LA RECOMENDACIÓN

Cerdá o el arte de pensar con las manos

Julio José Ordovás dedica una monografía al pintor oscense que inaugura este jueves una exposición en Gil de la Parra.

El pintor Pepe Cerdá
Cerdá o el arte de pensar con las manos
JOSE MIGUEL MARCO

Pepe Cerdá (Buñales, Huesca, 1961) es un pintor que piensa, un pintor ingenioso al que le gustan los desafíos y contar historias hasta el fin de la noche. Es tan buen narrador oral como pintor: después de estar en París decidió regresar a Villamayor, en la entrada de los Monegros, y desde ahí contar el mundo, contarse, "pintar su autobiografía pintando su mundo cotidiano y abandonándose a su instinto", tal como dice Julio José Ordovás en el libro 'Pepe Cerdá. Entre dos luces', que publican Eclipsados y la galería Gil de la Parra, donde el artista oscense presenta mañana una selección de piezas de pequeño formato. Ordovás, en este delicioso libro-retrato, apunta otros dos detalles: "En el fondo es un sentimental, como todos los cascarrabias". Y, agrega: "Cerdá, que ha hecho de la amistad un arte, no podría vivir sin sus enemigos. Por ellos pinta. Para joderlos".


Ordovás ha ordenado este libro tan cuidado y brillante en torno a un conjunto de sustantivos que definen la pintura y los temas del artista: retrato, parecidos, cielos, luces, lugares, árboles, caminos, deshielo, caras y tiovivos. Y así, como quien no quiere la cosa, repasa las claves de un artista que se siente pariente de Pradilla, Sorolla, Rusiñol; de Hopper y David Hockney por instantes; de Marín Bagüés como cazador de las luces doradas del desierto, de Darío de Regoyos, pero también de Constable, Corot y Velázquez, que pintaba mejor los cielos que Goya, que los hacía como un "atrezzo", según Julio José Ordovás.

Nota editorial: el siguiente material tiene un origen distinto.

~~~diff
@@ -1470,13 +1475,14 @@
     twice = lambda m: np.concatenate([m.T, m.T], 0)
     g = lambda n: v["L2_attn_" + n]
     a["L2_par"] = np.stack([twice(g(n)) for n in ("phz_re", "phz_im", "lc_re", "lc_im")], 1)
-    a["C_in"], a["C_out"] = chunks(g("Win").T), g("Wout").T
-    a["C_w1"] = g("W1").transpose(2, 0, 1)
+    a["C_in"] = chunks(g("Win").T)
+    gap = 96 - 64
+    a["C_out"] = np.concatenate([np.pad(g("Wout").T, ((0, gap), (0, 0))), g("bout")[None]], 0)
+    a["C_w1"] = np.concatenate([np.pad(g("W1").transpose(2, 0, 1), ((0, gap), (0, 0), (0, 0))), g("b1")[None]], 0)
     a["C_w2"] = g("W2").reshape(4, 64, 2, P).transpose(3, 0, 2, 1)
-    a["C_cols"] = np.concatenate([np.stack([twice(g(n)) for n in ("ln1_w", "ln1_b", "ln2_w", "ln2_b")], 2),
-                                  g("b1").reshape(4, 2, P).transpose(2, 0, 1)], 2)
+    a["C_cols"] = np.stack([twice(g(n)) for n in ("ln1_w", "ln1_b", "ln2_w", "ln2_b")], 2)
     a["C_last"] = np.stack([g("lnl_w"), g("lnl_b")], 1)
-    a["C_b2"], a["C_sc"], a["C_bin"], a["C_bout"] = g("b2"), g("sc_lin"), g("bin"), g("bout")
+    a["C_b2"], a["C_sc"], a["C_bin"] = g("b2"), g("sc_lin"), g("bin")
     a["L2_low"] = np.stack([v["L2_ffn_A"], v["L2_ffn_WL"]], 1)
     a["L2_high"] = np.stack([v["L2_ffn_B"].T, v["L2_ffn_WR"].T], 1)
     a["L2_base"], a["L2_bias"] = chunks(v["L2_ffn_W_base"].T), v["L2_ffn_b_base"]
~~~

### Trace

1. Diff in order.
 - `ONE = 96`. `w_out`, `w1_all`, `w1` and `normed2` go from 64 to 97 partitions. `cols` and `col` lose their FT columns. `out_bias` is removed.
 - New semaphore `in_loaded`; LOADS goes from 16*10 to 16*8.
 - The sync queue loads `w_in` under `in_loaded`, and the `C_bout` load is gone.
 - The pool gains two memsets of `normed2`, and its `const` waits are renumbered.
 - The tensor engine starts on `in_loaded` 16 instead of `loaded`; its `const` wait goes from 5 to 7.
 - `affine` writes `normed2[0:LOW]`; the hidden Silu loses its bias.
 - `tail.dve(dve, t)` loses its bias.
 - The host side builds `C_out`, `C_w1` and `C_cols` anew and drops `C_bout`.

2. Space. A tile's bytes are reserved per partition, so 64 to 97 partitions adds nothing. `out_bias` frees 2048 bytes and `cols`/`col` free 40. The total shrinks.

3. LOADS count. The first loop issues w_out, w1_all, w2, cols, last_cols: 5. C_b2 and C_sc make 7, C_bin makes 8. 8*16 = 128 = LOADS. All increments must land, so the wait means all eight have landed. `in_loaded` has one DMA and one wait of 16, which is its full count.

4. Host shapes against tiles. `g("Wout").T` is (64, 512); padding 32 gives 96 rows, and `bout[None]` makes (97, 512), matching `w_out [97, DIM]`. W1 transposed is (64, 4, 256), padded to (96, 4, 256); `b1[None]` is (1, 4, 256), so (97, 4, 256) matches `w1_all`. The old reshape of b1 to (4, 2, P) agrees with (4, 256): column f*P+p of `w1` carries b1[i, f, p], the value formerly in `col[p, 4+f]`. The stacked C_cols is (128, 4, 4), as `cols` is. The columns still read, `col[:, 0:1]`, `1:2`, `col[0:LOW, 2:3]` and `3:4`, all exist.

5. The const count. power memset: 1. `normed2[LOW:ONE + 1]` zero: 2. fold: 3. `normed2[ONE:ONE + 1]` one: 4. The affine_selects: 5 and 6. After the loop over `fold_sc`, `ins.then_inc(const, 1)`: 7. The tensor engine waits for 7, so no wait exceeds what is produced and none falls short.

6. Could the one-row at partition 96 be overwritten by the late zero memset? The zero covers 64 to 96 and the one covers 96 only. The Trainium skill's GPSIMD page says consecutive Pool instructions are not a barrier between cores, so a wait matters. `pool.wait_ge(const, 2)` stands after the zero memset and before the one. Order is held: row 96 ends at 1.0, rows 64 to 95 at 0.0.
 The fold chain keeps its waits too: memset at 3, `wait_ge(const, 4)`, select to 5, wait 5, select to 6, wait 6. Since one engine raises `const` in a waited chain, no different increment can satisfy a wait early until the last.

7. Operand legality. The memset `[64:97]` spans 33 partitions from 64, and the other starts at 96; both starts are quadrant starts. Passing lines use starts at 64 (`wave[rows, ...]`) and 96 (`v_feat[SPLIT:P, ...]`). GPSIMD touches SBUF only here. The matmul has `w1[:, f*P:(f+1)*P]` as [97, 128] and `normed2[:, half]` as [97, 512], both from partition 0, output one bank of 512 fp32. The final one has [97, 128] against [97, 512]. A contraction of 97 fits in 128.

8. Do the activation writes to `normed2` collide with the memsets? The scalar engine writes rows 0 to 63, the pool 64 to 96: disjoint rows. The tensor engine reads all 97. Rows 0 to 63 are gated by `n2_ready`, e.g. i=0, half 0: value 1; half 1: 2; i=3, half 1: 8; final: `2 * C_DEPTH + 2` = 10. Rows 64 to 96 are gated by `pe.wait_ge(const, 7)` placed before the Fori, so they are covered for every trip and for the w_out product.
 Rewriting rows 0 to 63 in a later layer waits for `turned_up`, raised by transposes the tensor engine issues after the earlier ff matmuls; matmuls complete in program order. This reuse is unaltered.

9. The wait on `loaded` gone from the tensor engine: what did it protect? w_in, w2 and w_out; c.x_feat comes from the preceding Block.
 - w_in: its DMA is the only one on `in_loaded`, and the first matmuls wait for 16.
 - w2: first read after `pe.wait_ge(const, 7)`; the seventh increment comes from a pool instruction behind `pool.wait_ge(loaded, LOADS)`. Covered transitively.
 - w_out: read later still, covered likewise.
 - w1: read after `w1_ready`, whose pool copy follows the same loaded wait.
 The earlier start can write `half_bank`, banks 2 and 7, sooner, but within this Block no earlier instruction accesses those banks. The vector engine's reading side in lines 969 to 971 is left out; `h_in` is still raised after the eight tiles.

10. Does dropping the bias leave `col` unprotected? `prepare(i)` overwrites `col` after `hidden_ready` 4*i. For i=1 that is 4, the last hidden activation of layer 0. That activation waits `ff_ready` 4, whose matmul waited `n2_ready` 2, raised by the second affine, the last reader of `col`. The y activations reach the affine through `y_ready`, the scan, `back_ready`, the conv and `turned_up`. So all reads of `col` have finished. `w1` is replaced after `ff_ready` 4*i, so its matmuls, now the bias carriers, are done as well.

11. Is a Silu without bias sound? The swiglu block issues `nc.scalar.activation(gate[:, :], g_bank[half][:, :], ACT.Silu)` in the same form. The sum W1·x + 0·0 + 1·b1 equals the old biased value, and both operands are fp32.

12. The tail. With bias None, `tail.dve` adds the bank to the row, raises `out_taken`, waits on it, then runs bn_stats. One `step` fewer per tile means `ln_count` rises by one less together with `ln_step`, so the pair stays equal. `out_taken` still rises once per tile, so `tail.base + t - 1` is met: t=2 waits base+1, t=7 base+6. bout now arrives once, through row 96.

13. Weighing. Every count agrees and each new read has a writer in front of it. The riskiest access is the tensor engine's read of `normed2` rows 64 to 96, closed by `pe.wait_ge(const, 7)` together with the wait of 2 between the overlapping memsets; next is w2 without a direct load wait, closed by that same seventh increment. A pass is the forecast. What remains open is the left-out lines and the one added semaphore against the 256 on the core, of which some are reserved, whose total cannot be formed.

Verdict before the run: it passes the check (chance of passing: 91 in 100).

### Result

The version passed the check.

Pero quizá con el artista con quien más se siente más identificado podría ser Renoir: el autor traza un retrato paralelo de afinidades, cuya síntesis es esta sentencia: "Cerdá, como Renoir, piensa la pintura con las manos".


Pese a su brevedad, este es un libro detallista, lleno de intuiciones felices y de juicios que parecen muy atinados. Por ejemplo, al hablar de los cielos, dice Ordovás: "Cerdá pinta el movimiento del cielo, que es una manera de registrar el fluir del tiempo y el peso de la vida". Y añade otras imágenes poderosas: "Cerdá ha pintado cielos que se abren y se cierran sobre la tierra como la tapa de un ataúd. Aplastantes cielos de plomo, asfixiantes cielos de plástico y cielos de cristal que, al resquebrajarse, caen sobre la tierra como cristales".


Al enunciar la importancia de las luces, matiza: "Cerdá pinta un camino que se adentra en la oscuridad y se pierde en ella. Y pinta el dispendio lumínico de la modernidad, preguntándose, como Pla, ¿quién paga todo esto?". Cerdá también es el artista de los árboles, que se ha permitido un lujo, como dice Ordovás con algo de humor, de inventar: "El arbolado aragonés cuenta con una especie insólita, por su exotismo, y precisamente fue Cerdá quien la pintó. Se trata de un árbol cabaretero: la palmera de El Plata".


Pepe Cerdá es el pintor de las gasolineras, de los caminos, de los deshielos del río Ebro (que suena distinto en cada estación: a Beethoven, a Bach, a Mozart o, en verano, como "un organillo de ciego"), de los tiovivos que le remiten a sus orígenes y a esa relación tan especial de cariño y reconocimiento que tiene con su padre, pero también a otras cosas: al niño que fue, al adolescente que se corría sus primeras juergas. De ahí que "más que melancolía, en la pintura de Cerdá hay resaca e incertidumbre".



Pepe Cerdá. Entre dos luces. Julio José Ordovás. Eclipsados / Gil de la Parra. Zaragoza, 2011. 86 páginas.